In this paper we describe the MHAOTEU Toolset, a set of tools to help the end users to tune their applications in order to improve performance from the memory hierarchy's point of view. The tool provides analysis modules to indicate the user where memory performance degradations occur in applications and explain the possible causes. They allow a programmer to use existing memory optimizations without requiring the user to perform them by hand. Finally we expect that the tool will suggest possible optimizations to the user in the next release.

## References

- [1] Eduard Ayguadé, Cristina Barrado, et al. A uniform internal representation for high-level and instruction-level transformations. UPC, 1995.

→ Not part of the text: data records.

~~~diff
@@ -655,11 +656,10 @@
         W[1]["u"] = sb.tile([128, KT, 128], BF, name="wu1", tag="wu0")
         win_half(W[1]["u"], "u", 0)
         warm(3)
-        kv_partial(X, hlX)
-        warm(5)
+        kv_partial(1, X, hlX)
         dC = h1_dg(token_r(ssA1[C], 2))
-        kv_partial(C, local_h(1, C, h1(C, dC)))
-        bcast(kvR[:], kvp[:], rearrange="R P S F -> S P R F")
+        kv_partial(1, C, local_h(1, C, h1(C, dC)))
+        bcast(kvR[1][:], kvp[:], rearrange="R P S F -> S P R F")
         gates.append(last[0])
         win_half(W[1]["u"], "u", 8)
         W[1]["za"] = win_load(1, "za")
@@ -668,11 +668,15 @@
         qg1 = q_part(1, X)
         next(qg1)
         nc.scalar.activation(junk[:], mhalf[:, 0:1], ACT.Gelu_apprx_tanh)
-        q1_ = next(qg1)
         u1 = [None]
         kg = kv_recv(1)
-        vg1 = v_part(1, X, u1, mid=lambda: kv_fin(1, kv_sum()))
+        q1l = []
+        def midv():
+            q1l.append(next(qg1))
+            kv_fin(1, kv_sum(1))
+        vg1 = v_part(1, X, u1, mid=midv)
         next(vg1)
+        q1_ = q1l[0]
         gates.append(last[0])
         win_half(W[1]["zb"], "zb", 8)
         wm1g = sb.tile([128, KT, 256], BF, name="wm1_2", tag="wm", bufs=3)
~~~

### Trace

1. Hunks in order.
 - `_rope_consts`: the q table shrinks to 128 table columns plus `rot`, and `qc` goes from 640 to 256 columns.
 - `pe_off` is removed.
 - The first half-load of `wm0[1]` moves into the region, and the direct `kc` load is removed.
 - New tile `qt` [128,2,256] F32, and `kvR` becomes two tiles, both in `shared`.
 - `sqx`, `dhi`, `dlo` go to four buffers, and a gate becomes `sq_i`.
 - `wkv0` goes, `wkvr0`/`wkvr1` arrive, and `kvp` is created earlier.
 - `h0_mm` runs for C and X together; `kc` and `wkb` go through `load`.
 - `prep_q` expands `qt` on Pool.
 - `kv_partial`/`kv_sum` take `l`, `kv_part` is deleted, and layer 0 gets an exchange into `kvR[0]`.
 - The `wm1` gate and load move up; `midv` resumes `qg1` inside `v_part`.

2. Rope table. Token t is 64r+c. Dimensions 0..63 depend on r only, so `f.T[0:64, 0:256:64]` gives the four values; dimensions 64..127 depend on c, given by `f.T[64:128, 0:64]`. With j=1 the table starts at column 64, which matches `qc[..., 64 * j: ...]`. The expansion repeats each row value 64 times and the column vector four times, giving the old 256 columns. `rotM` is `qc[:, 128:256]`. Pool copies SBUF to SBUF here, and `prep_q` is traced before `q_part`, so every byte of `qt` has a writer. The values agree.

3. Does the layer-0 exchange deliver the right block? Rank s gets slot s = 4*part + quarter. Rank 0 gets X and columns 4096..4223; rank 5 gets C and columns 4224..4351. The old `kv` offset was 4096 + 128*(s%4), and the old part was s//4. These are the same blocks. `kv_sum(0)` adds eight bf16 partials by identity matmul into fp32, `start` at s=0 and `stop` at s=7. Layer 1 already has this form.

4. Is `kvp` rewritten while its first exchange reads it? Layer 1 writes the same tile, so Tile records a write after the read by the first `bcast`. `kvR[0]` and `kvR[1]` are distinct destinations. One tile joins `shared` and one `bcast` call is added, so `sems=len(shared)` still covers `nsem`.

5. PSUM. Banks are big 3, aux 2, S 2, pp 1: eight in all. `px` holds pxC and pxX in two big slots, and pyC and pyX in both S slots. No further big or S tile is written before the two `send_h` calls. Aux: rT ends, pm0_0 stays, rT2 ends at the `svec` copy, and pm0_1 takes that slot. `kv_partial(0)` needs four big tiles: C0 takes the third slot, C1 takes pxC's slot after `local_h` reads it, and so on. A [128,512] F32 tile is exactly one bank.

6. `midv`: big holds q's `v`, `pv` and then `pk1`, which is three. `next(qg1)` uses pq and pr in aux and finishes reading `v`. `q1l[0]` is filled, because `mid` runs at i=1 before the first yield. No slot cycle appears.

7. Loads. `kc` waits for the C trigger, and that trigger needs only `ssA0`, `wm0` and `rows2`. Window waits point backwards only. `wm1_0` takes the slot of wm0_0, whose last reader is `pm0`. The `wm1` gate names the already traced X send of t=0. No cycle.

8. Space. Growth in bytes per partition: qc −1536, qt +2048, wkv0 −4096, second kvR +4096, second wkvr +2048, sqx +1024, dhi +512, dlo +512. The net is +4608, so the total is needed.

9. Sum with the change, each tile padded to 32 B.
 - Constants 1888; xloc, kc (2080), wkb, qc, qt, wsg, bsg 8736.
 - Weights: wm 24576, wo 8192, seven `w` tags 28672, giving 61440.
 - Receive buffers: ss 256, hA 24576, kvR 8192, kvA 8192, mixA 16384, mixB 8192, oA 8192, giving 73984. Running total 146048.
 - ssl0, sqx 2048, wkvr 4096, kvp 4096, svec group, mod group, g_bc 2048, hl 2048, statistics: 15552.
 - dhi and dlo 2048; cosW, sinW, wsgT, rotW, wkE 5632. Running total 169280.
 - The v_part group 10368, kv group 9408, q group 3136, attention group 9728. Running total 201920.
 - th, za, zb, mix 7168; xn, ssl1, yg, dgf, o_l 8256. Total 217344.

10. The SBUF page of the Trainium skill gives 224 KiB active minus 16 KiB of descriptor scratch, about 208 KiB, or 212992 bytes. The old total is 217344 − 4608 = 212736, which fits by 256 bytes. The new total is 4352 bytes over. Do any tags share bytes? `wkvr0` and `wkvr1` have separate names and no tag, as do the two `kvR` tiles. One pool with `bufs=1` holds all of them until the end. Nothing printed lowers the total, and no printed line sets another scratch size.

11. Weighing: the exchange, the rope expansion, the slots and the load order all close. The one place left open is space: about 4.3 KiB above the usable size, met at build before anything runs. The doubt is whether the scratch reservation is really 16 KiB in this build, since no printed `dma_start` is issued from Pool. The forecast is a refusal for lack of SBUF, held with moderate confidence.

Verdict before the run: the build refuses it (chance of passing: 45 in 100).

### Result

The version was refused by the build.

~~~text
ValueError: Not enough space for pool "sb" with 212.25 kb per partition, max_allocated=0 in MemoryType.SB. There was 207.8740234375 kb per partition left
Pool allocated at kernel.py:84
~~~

- [2] Nerina Bermudo, Xavier Vera, Antonio Gonzalez, and Josep Llosa. Optimizing cache miss equations polyhedra. In 4th Workshop on Interaction between Compilers and Computer Architectures, 2000.
- [3] Christine Eisenbeis, William Jalby, Daniel Windheiser, and François Bodin. A strategy for array management in local memory. *Mathematical Programming*, 63:331–370, 1994. Special Issue on Applications of Discrete Optimization in Computer Science.
- [4] Kyle Gallivan, William Jalby, and Dennis Gannon. On the problem of optimizing data transfers for complex memory systems. In 1988 ACM International Conference on Supercomputing, pages 238–253, St. Malo, France, June 1988.
- [5] Somnath Ghosh, Margaret Martonosi, and Sharad Malik. Cache miss equations: an analytical representation of cache misses. In *ICS97*, 1997.
- [6] F.J Sánchez and A. González. Fast, flexible and accurate data locality analysis. In Procs. of PACT'98, October 1998.
- [7] Xavier Vera, Josep Llosa, Antonio Gonzalez, and Carlos Ciuraneta. A fast implementation of cache miss equations. In *Compilers for Parallel Computers*, 2000.